Dear Tom,
Thanks for your response and questions. You really go right to the
heart of the matter, and of course there are no easy answers to your
questions. However, undaunted, I will try to shape some.
Without going into a lot of detail, I see Dewey's educational
theory in terms of objectives and methods. With regard to objectives, two
Deweyan ones stand out for me: (1) mastery of subject-matter or expansion
of student interests ("growth") and (2) development of habits of
intelligence or moral traits of character, meaning wholeheartedness
(singel-mindedness), courage, self-direction, responsibility, tolerance,
cooperativeness, and social consciousness.
As for methods, I think the key is child/curriculum integration,
and I believe Dewey wants us to do this by structuring our classrooms so
that students develop their own reasons for working with the curriculum,
ideally (and eventually) making the curriculum a new interest of their own.
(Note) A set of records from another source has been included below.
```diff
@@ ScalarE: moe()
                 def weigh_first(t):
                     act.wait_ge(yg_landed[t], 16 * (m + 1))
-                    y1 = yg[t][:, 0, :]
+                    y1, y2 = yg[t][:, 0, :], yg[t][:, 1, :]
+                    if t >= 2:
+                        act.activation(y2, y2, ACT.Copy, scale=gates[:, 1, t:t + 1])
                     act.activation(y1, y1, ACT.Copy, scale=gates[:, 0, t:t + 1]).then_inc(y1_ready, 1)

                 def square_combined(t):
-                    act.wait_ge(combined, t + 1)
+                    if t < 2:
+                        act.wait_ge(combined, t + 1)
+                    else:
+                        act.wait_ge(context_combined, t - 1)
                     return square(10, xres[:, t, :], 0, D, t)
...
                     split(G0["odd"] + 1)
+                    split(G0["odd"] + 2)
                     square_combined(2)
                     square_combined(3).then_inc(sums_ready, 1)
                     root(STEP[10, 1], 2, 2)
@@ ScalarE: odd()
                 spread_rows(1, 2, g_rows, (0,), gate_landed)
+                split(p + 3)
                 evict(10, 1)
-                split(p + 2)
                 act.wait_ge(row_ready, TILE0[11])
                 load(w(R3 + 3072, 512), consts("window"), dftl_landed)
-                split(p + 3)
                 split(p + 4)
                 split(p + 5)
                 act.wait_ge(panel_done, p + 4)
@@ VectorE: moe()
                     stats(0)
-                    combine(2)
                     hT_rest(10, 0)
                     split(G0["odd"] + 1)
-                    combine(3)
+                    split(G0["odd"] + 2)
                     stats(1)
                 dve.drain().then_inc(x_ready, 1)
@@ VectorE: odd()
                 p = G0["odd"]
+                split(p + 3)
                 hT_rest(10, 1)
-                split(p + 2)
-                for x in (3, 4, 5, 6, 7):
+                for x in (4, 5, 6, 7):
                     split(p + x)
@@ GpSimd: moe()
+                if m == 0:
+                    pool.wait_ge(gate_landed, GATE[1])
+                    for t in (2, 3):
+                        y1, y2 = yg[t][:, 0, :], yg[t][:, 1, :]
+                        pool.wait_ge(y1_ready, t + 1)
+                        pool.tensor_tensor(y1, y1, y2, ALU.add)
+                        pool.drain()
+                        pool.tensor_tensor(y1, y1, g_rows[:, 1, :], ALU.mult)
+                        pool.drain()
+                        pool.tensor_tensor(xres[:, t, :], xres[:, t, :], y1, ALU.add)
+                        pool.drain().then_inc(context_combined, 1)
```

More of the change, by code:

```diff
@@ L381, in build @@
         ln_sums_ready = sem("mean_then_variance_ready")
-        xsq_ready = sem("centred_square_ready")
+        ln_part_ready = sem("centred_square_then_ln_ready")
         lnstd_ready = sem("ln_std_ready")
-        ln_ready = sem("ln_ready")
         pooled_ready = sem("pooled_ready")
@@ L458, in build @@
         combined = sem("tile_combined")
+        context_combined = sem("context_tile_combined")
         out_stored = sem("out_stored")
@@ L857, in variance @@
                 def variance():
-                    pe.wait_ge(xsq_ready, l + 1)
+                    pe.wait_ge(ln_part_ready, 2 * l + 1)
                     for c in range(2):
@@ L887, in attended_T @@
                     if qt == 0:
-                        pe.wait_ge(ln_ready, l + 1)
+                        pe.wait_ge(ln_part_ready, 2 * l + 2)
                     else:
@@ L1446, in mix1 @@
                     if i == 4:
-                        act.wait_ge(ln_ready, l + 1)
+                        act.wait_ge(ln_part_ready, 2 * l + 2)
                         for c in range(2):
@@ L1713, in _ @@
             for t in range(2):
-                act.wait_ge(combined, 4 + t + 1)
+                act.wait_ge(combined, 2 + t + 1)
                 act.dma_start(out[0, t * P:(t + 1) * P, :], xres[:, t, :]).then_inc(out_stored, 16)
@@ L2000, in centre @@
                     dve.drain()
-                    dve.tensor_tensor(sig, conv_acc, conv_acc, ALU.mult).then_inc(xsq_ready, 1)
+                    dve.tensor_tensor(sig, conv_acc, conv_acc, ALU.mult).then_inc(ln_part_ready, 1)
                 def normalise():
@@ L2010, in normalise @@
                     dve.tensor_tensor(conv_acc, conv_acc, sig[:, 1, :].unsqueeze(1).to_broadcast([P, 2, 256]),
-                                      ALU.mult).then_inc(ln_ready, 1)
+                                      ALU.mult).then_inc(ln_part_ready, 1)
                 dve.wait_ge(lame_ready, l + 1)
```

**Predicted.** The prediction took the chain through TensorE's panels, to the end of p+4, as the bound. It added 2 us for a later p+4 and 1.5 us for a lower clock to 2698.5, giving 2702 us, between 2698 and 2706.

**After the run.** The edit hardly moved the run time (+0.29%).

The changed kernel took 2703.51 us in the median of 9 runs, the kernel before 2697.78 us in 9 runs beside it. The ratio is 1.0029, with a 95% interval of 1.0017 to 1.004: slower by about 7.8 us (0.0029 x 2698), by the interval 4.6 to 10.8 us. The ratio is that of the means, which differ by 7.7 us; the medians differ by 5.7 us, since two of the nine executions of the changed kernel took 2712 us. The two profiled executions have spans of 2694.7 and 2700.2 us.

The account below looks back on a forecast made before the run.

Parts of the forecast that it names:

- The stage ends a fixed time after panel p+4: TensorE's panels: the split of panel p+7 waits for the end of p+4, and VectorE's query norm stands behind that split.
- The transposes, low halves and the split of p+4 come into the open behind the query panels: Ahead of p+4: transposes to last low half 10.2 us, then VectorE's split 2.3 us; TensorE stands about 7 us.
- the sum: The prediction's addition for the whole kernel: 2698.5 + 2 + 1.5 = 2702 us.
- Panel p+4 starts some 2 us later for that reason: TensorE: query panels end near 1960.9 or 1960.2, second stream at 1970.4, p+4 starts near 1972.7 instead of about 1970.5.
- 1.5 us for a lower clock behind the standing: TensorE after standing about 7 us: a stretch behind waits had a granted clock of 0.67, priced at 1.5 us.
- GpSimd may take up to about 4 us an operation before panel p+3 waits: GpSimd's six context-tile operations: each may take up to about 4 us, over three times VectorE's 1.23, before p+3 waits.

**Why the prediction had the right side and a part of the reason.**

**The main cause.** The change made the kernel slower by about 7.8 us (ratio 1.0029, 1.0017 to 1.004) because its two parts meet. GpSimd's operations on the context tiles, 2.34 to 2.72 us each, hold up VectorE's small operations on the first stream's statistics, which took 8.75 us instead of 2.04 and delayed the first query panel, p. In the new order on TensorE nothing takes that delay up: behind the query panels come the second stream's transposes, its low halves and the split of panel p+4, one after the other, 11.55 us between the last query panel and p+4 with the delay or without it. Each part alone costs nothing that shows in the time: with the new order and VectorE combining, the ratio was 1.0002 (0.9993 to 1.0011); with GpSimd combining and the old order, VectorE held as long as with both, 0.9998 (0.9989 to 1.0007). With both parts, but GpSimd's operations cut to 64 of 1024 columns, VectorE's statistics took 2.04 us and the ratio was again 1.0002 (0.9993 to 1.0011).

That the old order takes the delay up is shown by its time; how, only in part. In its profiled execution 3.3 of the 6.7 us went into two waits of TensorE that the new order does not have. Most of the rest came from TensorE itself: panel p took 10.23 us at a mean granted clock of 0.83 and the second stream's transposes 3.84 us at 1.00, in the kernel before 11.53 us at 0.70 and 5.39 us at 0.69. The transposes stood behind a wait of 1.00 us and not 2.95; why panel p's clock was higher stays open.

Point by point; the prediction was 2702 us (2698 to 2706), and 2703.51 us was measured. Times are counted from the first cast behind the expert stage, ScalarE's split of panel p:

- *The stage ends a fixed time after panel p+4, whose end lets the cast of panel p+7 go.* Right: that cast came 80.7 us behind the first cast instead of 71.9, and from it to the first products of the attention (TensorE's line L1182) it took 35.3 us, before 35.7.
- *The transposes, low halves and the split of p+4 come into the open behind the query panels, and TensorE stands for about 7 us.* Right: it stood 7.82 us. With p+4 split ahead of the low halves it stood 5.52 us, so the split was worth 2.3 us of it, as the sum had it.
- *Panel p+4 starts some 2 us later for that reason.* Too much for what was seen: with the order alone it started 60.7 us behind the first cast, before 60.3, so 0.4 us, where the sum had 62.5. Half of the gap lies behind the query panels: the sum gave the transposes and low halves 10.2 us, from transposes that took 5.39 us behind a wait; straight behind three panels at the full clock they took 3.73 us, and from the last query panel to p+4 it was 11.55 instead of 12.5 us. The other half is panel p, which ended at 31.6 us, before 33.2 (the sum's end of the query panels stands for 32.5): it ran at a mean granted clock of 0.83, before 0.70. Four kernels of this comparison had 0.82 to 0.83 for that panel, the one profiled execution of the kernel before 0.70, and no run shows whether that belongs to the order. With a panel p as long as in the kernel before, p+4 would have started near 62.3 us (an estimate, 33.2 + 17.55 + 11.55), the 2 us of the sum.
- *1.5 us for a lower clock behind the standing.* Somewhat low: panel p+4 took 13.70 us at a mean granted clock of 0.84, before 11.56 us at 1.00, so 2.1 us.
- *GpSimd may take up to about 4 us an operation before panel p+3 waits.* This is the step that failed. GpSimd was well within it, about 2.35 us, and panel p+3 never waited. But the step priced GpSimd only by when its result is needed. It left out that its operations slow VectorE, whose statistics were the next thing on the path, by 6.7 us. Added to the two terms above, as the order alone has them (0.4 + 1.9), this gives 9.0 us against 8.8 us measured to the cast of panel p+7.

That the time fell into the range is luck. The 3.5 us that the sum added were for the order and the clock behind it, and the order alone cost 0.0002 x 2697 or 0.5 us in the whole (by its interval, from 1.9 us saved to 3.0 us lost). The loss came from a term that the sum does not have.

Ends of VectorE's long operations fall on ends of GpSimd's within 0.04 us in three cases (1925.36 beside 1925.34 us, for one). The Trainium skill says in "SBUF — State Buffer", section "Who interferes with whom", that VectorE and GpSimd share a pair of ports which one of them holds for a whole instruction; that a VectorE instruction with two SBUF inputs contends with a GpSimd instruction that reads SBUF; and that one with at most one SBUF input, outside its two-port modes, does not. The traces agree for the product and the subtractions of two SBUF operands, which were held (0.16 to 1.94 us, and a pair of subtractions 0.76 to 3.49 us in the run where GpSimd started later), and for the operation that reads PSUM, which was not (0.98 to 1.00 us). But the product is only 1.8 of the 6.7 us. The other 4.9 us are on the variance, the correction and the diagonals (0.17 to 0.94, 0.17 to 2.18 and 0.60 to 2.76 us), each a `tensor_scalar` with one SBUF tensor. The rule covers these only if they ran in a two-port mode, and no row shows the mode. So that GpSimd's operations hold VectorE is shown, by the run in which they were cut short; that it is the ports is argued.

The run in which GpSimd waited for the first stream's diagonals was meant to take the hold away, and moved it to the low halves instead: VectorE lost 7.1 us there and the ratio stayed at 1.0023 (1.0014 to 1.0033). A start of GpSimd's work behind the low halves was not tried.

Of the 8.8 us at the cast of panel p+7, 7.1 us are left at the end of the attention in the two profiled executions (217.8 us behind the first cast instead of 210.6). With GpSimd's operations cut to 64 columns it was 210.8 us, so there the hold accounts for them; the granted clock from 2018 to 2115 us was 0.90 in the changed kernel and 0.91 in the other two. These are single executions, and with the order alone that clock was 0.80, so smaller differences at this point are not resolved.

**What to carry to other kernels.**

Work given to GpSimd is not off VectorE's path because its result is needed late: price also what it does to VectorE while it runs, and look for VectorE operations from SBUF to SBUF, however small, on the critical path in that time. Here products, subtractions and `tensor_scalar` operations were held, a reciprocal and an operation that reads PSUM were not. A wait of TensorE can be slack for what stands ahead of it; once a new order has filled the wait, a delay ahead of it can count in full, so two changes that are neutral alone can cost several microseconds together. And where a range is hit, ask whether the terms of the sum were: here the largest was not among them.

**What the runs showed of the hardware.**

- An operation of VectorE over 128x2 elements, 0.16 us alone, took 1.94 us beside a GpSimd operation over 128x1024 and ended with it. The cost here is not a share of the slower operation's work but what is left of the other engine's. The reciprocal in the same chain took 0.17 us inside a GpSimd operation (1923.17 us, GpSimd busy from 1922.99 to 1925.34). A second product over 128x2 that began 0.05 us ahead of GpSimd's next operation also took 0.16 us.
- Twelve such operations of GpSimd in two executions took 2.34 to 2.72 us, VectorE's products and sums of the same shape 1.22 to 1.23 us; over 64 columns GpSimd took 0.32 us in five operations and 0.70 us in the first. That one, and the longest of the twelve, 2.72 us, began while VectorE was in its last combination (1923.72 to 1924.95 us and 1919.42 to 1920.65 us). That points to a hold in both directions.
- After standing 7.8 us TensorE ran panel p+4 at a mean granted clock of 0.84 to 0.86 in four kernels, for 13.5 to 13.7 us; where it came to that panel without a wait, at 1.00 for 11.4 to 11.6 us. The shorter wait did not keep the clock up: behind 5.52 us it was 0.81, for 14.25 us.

But how do we do this? In my own efforts in my own classroom, I try bring
together three sets of concepts which Dewey (I don't believe) makes much
effort to connect. I'm thinking of the quality of student classroom
experience (continuities students build with our classes which determine
what they focus on in our courses, the quality of student work (their
constructions and criticisms), and their levels of interest and effort.
My biggest challenge is trying to replace high grades (or pleasing
me or someone else) as the main goal with some goal which reflect a
student's "voluntary" interest. I agree with Dewey that without such
genuine goals which require mastery of the subject-matter, students learn
what Dewey called "intellectual dishonesty" (<Democracy and Education>).
In such circumstances, students really work with divided attention and
their efforts lack sincerity. This lack of sincerity is important (in my
mind) as a loss of student personal integrity. And this, for Dewey (and
me), has negative consequences for the sort of effort students put forth.
All this is easy to say but hard (at least for me) to do. This
leads me to your second question: is Dewey's pedagogy only good for young
students? My answer is "no." Phil Eddy on the Dewey -Line suggested that
Dewey was a very unDeweyan teacher because he may have felt that college
students had sufficient interest in subject-matter to be able to learn from
lecture. But Phil Eddy also suggested that Dewey might have had second
thoughts at some point. In <The Way Out of Educational Confusion> (1931),
Dewey says the project method is worth a try at the college level. And in
a number of essays (which ones I cannot remember right now) Dewey
distinguishes the first two years of college from the second, arguing that
the first two should be spent finding "one's calling" and the second two,
receiving professional training. Perhaps it was in the first two years of
work that Dewey wanted to experiment with the project method, but I am just
speculating.
Why do I myself believe his principles apply at the college level?
Much of my answer relies upon what Dewey says at the opening of <Democracy
and Education>. He claims that out-of-school education is filled with the
vitality of everyday life and occurs through cooperation with others.
School education, by contrast, according to Dewey, can be awfully abstract
and dry. As a result, he asks us to combine the two. [A similar dichotemy
is presented in the first chapter of <Reconstruction> when Dewey compares
traditional Greek instruction in warfare and more positivistic or
matter-of-fact approaches.] And my strong feeling is that there is even
more danger at the college level of offering material which is dry and
abstract (and presented as if beliefs could be handed out like "pieces of
pie" or "bricks" [<Democracy and Education>]) than at the earlier school
levels.
Again, thanks for asking, and of course I'd be grateful for any
clarifying or challenging thoughts you might have about these issues.
How is your ajustment to the South from the West going?